Personale

Controlli medici o accertamenti «non urgenti e indifferibili» non salvano il dipendente dalla sanzione per assenza a visita fiscale

È legittima la trattenuta sulla retribuzione operata dal datore di lavoro pubblico

di Consuelo Ziggiotto e Salvatore Cicala

È legittima la trattenuta operata dal datore di lavoro pubblico, in base all'articolo 5, comma 14, della legge 638/1983, sulla retribuzione spettante al lavoratore in malattia per i giorni in cui quest'ultimo, durante le fasce orarie di reperibilità, si è recato ad effettuare esami diagnostici che, ancorché prescritti e prenotati, non erano urgenti e indifferibili e, pertanto, è risultato irreperibile alla visita fiscale. Lo ha stabilito la sentenza della Corte di cassazione, sezione lavoro, n. 33180/2021.

A fronte dell'assenza alla visita fiscale di controllo, un ente locale ha provveduto ad applicare nei confronti di un lavoratore la sanzione della perdita del trattamento economico, come previsto dall'articolo 5, comma 14 della legge 638 del 1983, ritenendo le motivazioni addotte insufficienti. In particolare, il dipendente ha motivato la sua assenza dal domicilio, nelle fasce orarie di reperibilità, riferendo della necessità di svolgere alcuni esami diagnostici. Il dipendente in questione ha agito ritenendo che la disciplina contrattuale del comparto degli enti locali (all'epoca dei fatti l'articolo 21, comma 13 del contratto del 6 luglio 1995; disposizione confermata integralmente dal contratto del 21 maggio 2018 con l'articolo 36, comma 15) non subordini l'allontanamento da casa per visite mediche o accertamenti, nelle ore di reperibilità, alla natura urgente di tali incombenti e ha sottolineato, altresì, di aver adempiuto agli obblighi comunicativi previsti dalla disciplina contrattuale con tentativi di contatto telefonico, che, però, non hanno prodotto esito positivo (per irraggiungibilità dell'ufficio preposto dell'ente). Per il datore di lavoro gli esami diagnostici svolti dal dipendente, ancorché prescritti e prenotati, non erano urgenti ed indifferibili e pertanto non erano tali da giustificare l'assenza. Cosicché, di fronte a prese di posizioni contrapposte, i lavoratori hanno portato la questione sui tavoli giudiziari. La Corte di appello, confermando la decisione del giudice di primo grado, ha ritenuto di accogliere la posizione dell'ente così il ricorrente ha proposto ricorso in Cassazione.

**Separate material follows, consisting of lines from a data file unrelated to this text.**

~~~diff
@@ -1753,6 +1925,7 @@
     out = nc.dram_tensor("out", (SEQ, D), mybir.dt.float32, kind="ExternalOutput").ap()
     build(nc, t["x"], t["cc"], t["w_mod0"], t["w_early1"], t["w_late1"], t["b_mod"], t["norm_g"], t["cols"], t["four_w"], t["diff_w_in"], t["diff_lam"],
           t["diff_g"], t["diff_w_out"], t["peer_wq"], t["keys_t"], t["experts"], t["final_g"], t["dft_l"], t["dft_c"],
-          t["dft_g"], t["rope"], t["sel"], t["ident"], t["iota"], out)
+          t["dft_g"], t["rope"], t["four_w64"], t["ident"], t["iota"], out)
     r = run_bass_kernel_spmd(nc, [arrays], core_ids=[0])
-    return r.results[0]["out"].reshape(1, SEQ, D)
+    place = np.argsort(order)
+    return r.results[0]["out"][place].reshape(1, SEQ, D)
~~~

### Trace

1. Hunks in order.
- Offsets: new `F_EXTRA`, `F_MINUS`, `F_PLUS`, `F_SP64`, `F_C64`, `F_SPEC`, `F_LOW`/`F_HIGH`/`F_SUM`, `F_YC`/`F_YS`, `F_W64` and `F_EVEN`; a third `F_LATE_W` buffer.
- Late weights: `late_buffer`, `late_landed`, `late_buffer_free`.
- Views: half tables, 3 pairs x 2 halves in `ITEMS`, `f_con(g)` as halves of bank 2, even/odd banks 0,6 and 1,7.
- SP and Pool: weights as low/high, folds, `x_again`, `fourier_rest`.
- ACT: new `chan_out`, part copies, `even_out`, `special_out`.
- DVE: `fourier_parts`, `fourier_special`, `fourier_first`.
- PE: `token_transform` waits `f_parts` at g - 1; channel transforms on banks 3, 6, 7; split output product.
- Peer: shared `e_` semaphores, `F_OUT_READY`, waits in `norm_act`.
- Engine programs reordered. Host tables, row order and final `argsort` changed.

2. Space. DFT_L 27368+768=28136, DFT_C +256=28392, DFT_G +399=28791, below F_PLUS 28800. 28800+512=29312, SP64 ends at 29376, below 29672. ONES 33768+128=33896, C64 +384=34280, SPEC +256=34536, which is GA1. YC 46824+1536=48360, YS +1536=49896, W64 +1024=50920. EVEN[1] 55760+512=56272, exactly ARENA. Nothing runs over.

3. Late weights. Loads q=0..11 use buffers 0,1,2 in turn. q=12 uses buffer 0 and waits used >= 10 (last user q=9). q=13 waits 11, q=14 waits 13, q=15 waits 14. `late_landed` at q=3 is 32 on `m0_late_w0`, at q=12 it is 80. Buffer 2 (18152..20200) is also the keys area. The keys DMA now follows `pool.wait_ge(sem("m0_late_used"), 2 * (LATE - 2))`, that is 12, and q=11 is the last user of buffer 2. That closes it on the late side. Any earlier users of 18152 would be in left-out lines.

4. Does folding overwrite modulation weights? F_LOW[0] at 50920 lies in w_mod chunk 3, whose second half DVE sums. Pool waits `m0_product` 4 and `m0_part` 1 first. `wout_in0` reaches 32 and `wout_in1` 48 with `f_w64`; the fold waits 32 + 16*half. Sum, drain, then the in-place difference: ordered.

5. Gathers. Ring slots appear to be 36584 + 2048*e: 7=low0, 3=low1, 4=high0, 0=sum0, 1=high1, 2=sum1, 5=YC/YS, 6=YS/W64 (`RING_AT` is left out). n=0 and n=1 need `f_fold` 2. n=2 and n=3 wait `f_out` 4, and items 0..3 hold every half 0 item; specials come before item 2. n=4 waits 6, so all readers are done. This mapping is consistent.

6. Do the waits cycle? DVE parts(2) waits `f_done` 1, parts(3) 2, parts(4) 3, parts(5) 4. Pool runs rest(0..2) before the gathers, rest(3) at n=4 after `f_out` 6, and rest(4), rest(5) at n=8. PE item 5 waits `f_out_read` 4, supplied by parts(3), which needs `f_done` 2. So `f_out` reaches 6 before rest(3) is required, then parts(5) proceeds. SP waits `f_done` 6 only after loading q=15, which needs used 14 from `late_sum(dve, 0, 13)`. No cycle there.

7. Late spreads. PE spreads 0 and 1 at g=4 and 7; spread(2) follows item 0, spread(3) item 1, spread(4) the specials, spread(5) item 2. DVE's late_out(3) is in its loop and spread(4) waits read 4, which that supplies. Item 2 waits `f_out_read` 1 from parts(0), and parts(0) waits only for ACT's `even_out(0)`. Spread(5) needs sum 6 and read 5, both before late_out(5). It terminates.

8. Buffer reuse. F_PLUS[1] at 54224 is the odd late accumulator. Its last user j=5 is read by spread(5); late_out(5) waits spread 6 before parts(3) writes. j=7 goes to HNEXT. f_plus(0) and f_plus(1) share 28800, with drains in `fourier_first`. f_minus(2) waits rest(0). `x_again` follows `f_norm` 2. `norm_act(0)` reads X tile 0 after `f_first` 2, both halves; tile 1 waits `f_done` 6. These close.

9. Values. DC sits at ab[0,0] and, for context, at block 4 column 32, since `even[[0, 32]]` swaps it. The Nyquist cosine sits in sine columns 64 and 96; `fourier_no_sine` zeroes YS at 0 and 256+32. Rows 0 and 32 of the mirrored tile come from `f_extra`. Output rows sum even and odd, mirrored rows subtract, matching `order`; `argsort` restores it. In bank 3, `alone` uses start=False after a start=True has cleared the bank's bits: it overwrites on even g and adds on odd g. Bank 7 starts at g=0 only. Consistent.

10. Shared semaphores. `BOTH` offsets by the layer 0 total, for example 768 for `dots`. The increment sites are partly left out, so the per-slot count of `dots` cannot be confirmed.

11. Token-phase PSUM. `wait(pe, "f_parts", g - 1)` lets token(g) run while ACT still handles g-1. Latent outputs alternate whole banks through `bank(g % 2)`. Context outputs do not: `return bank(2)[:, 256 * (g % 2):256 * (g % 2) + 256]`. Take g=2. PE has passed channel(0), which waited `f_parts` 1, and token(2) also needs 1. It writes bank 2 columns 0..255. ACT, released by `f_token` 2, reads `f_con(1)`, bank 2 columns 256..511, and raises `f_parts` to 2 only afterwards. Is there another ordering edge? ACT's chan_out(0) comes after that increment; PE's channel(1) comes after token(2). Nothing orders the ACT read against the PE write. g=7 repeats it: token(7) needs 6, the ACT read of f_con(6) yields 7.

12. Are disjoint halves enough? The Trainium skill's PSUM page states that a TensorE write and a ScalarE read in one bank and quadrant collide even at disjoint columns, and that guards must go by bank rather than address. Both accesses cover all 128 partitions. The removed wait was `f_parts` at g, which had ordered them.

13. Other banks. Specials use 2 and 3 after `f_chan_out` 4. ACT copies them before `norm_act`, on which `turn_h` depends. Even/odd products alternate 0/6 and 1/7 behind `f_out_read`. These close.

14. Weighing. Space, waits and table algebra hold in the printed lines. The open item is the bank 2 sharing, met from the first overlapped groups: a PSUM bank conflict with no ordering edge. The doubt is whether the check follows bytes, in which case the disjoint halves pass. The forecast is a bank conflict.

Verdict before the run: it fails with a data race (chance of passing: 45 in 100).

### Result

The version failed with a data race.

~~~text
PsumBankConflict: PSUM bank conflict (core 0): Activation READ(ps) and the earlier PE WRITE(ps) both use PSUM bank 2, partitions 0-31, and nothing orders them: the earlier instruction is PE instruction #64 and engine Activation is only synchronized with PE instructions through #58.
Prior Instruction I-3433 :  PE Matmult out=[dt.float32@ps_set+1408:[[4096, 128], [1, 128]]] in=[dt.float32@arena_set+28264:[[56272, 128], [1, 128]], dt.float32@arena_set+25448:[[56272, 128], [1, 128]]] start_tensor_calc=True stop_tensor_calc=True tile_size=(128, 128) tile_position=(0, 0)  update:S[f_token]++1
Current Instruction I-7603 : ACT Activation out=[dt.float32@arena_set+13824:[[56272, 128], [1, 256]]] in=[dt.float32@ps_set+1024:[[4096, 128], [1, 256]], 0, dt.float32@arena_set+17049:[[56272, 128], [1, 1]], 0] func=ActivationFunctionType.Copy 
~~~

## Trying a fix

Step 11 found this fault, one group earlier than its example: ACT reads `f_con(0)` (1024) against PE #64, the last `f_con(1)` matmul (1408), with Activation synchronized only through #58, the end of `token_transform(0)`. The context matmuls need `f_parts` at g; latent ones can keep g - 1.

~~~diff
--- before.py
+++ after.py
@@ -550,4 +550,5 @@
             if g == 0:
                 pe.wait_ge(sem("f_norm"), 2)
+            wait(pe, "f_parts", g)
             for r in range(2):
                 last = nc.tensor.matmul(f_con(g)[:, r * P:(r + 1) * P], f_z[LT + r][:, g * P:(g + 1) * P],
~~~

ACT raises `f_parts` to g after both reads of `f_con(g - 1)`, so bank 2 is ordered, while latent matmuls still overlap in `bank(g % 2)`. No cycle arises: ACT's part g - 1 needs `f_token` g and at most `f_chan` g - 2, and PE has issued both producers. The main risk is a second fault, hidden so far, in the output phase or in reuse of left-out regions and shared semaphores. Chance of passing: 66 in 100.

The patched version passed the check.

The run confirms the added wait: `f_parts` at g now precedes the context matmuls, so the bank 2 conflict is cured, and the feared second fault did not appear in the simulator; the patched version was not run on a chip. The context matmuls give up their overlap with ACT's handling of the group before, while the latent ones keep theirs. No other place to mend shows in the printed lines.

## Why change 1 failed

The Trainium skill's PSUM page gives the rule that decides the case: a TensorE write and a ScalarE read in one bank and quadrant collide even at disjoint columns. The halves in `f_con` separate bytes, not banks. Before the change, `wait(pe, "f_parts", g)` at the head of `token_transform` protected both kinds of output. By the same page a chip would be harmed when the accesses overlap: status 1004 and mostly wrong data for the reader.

Per la cassazione, il caso di specie non afferisce tanto all'applicabilità o meno di una sanzione disciplinare, ma integra un obbligo in capo all'amministrazione di ottenere il recupero delle somme non dovute al lavoratore per aver contravvenuto a specifici obblighi normativamente prescritti. Infatti, l'articolo 5, comma 14 della legge 638 del 1983 prevede che il lavoratore che risulti assente alla visita di controllo senza giustificato motivo decade dal diritto a qualsiasi trattamento economico per l'intero periodo sino a dieci giorni e nella misura della metà per l'ulteriore periodo, esclusi i giorni di ricovero ospedaliero o già accertati da precedente visita di controllo. Pertanto, si legge nella sentenza, il ricorso per cassazione è mal posto, in quanto basato su una prospettazione giuridico-fattuale (sanzione disciplinare) non coerente con quanto effettivamente controverso tra le parti.

Quanto, poi, all'obbligo che incombe sul dipendente di comunicare al datore di lavoro qualsiasi allontanamento, durante le fasce di reperibilità, dall'indirizzo comunicato, non è sufficiente che i tentativi di contatto telefonico non abbiano prodotto esito (per irraggiungibilità dell'ufficio preposto dell'ente), dovendo invece il lavoratore, secondo il principio di correttezza, adempiere all'obbligo comunicativo con ogni variante possibile. La Corte di cassazione ha dichiarato, pertanto, il ricorso inammissibile.